“Black Friday”? Not for this girl.

First things first: A couple of days ago, I’d promised to report back with some suggested wine pairings and side-dish recommendations for my CT contrast “smoothie.”

Alas, I’ve got nothing. The “berry” flavor was as bad as I’d feared. The consistency? Even worse. And to add insult to injury, my barium beverage rendered me uncontrollably flatulent for the rest of the day. (Poor Esteban.) That stuff just became Reason #21,897 Why I’d Rather Not Have Cancer.
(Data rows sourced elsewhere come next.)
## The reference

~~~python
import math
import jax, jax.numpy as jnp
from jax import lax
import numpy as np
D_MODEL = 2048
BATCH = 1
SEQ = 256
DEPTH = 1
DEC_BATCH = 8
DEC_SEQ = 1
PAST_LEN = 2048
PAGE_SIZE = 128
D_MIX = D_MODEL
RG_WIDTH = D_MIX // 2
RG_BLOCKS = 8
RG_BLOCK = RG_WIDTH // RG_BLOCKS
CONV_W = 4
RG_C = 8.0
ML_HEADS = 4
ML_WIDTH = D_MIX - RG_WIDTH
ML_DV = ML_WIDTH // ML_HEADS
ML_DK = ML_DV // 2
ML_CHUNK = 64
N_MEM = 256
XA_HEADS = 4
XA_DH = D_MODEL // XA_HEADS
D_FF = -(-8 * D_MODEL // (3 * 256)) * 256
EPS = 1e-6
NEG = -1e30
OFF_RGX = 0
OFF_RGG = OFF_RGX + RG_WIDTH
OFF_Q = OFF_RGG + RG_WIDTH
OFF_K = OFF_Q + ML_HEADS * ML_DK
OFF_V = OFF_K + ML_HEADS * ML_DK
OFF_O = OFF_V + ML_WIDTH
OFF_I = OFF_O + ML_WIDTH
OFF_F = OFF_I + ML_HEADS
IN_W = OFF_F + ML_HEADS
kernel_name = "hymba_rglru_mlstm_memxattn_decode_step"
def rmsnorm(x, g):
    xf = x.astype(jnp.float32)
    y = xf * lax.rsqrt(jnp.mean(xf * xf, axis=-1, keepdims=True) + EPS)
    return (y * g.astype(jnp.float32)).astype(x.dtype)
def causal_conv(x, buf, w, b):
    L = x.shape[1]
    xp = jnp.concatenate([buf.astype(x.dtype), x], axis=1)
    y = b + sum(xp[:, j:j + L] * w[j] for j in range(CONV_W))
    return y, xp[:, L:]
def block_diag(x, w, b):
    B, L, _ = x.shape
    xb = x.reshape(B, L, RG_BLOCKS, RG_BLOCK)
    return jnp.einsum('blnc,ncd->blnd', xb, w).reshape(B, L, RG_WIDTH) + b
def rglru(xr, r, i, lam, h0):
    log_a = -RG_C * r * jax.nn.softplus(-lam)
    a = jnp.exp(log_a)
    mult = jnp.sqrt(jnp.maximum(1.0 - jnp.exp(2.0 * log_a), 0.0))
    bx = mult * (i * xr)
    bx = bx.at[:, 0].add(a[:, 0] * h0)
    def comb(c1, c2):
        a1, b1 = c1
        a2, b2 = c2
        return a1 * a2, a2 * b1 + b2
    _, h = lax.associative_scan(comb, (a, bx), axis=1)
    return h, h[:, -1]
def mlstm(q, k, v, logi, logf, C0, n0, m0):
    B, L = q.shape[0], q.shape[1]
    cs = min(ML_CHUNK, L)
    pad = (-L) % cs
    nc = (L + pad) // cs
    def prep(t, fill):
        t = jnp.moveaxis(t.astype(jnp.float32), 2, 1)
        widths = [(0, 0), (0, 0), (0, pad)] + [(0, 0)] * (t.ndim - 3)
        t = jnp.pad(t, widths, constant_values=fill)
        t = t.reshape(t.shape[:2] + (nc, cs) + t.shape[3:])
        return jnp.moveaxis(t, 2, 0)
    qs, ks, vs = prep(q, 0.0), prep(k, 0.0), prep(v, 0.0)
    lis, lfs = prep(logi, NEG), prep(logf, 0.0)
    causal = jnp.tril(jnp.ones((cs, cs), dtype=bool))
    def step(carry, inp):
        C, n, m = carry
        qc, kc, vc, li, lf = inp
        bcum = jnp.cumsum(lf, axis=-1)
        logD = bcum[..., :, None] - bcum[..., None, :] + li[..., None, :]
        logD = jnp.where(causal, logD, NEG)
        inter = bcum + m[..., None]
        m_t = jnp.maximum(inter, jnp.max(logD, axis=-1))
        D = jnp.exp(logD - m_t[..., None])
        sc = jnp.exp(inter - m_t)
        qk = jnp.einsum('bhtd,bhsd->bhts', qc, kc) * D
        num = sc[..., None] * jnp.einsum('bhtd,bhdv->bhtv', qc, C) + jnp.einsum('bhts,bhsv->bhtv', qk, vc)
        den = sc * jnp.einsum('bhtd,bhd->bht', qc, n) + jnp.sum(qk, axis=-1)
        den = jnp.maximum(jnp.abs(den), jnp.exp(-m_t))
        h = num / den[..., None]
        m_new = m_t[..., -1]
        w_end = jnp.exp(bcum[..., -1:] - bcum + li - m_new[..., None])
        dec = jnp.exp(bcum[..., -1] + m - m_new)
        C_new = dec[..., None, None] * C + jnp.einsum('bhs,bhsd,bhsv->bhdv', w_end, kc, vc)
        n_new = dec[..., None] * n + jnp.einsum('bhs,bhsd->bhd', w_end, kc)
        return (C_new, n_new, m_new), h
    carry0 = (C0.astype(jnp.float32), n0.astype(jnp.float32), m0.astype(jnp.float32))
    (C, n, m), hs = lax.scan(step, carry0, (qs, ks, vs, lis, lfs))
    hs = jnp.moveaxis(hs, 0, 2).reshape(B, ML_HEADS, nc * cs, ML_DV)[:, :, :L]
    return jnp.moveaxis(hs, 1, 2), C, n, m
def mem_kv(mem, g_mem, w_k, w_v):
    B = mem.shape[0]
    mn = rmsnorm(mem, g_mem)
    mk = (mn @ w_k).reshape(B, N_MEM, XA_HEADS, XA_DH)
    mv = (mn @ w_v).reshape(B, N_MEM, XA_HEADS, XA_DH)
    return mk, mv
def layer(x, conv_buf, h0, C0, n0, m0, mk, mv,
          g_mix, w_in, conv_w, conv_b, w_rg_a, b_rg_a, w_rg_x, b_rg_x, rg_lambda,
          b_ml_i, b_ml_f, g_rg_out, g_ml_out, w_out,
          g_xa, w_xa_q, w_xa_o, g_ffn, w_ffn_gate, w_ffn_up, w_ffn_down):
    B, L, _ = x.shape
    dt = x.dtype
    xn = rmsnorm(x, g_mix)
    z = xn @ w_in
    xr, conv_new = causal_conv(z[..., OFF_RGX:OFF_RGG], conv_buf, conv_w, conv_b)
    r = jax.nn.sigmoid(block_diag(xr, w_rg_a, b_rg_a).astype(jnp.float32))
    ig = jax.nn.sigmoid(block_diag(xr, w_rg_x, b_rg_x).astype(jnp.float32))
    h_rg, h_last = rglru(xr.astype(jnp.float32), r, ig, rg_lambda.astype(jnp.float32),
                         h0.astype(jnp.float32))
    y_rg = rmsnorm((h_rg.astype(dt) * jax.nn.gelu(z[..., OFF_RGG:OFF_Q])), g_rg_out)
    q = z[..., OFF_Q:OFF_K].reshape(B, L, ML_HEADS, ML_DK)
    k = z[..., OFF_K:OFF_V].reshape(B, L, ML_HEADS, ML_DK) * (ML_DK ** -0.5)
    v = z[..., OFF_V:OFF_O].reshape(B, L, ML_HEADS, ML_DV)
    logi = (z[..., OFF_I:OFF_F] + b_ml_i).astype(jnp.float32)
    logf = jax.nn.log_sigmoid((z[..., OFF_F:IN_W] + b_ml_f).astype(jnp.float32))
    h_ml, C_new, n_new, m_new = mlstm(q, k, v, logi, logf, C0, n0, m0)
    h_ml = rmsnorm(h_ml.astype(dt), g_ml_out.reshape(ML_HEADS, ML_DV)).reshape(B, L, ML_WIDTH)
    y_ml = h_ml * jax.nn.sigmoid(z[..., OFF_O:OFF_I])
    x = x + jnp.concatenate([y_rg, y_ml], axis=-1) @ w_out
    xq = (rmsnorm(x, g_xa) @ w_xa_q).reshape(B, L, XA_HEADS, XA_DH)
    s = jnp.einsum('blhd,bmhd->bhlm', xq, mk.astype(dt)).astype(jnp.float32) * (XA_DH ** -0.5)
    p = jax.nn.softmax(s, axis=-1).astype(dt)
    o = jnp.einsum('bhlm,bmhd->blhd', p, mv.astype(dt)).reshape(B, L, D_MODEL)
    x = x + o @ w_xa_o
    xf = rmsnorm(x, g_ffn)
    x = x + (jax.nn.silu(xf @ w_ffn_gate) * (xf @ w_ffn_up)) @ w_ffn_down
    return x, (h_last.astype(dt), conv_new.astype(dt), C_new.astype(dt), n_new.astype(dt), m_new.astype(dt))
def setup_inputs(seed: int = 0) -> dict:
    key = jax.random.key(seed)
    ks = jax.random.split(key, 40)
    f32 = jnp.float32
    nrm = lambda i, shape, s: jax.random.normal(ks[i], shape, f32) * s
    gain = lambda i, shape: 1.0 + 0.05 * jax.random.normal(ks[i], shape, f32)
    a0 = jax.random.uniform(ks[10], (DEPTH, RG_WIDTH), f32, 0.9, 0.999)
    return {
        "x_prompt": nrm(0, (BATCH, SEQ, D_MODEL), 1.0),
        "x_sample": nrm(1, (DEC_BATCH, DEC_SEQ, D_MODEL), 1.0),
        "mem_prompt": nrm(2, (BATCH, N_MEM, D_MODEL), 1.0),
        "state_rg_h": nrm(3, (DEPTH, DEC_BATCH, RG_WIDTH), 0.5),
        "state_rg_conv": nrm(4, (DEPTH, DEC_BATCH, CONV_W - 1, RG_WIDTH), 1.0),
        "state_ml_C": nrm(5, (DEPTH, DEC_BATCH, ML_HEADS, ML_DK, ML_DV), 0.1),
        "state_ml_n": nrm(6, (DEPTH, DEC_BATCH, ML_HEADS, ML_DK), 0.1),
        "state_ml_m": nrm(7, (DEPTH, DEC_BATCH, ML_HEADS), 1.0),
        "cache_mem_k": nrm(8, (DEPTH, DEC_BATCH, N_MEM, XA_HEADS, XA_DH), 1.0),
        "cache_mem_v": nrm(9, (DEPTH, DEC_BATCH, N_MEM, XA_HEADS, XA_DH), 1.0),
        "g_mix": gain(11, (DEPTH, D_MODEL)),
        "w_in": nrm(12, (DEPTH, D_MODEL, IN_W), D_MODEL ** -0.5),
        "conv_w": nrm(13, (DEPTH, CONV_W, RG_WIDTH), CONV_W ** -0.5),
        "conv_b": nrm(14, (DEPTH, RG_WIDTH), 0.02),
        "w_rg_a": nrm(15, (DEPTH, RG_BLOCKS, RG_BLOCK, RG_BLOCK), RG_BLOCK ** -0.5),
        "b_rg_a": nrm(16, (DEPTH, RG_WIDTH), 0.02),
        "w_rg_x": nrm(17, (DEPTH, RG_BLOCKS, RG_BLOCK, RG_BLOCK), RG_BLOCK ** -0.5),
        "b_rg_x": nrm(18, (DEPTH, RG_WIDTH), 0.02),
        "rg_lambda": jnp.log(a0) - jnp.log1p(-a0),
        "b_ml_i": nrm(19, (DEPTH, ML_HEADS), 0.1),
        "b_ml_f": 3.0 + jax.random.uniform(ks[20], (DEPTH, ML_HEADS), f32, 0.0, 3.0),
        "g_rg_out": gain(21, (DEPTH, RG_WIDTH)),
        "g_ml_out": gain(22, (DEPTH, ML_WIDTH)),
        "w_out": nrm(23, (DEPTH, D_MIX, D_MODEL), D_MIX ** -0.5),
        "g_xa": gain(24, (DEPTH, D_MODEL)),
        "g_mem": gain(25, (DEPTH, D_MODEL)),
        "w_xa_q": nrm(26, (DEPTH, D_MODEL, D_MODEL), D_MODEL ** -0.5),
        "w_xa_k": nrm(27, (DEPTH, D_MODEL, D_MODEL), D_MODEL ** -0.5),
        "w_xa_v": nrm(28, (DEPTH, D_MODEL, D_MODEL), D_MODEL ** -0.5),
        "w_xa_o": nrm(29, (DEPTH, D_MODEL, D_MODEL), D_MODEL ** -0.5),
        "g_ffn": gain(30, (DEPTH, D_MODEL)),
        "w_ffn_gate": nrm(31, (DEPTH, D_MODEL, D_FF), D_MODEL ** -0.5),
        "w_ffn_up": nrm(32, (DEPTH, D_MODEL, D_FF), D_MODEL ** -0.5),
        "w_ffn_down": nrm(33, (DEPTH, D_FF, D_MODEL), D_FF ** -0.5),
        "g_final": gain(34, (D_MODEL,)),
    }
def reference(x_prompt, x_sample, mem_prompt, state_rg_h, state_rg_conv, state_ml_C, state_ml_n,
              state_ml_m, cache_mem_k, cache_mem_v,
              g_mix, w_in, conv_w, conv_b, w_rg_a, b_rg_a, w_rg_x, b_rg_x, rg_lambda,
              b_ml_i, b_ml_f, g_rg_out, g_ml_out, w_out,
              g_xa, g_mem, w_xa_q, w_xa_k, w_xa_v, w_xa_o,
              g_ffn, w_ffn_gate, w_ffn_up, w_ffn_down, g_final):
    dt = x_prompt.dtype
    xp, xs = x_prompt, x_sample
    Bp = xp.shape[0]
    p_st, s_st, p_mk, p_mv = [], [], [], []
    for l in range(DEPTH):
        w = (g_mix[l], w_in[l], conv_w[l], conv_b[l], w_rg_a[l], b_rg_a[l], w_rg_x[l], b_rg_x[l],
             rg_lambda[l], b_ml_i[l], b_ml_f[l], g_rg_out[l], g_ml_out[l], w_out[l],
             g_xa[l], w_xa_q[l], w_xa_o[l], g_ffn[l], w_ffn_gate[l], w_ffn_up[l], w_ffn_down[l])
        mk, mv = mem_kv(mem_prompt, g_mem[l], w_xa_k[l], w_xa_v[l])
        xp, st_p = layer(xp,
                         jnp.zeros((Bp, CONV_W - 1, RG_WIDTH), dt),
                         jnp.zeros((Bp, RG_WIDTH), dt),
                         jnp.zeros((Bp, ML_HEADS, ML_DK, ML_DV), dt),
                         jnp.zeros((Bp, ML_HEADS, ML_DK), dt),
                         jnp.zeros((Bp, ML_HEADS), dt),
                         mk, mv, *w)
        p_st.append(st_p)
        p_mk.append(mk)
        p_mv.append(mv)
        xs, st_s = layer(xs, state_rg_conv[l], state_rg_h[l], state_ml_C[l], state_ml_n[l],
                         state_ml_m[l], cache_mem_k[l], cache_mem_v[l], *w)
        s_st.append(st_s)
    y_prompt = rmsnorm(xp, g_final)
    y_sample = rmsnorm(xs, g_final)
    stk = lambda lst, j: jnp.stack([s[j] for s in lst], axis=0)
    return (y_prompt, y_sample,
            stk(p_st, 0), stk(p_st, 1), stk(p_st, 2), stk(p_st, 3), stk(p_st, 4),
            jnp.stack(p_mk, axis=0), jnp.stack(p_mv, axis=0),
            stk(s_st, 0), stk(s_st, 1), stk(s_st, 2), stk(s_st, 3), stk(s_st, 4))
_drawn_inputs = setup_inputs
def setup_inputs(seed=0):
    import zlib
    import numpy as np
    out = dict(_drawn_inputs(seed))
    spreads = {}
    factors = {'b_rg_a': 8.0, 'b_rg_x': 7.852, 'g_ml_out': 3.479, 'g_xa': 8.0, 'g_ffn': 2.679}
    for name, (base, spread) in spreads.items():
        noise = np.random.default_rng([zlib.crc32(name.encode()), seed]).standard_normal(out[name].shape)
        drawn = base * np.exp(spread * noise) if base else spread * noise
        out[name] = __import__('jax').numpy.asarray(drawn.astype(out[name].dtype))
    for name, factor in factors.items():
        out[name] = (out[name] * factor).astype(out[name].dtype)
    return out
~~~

Add in a gruff radiologist who repeatedly (violently!) pinched my skin as he wrestled with my i.v., an ill-fitting tie-in-back get-up that was four sizes too big, the anxiety of wondering whether all the radiation would cause problems of its own, and the hassle of trying to find my way back to my car in that sprawling rat-maze of a gigantic medical complex, and you have the makings of a pretty rotten day.

And yet I’m perfectly content. That’s because, on the whole, my day was still wonderful.

My dog-sitting friend Tucker and I started the morning off with a predawn walk. I shivered the whole time (it was only 5˚F), but I loved my predecessors’ ghost-like footprints on the sidewalks.

I also loved Tucker’s urgent entreaties that I “throw the stick!” when we got home. He must think I’m Superman. (Thanks, buddy. Right back at ya.)

I loved having lunch with my friend Naomi right after my scans. It turns out that friendship, laughter and sushi are the best antidote to a morning in the hospital.

I also loved coming home to Esteban and surfing the Web together. He showed me some clips from The Onion. I showed him a gorgeous video by my former colleague Brian Peterson.

Then Esteban, Tucker and I took a nap together. One word: Bliss.

As the day draws to a close, I can’t help but hear Leonard Cohen’s “Hallelujah” in my head. I have no idea what news the coming days will bring. But for today, this Friday is far from black.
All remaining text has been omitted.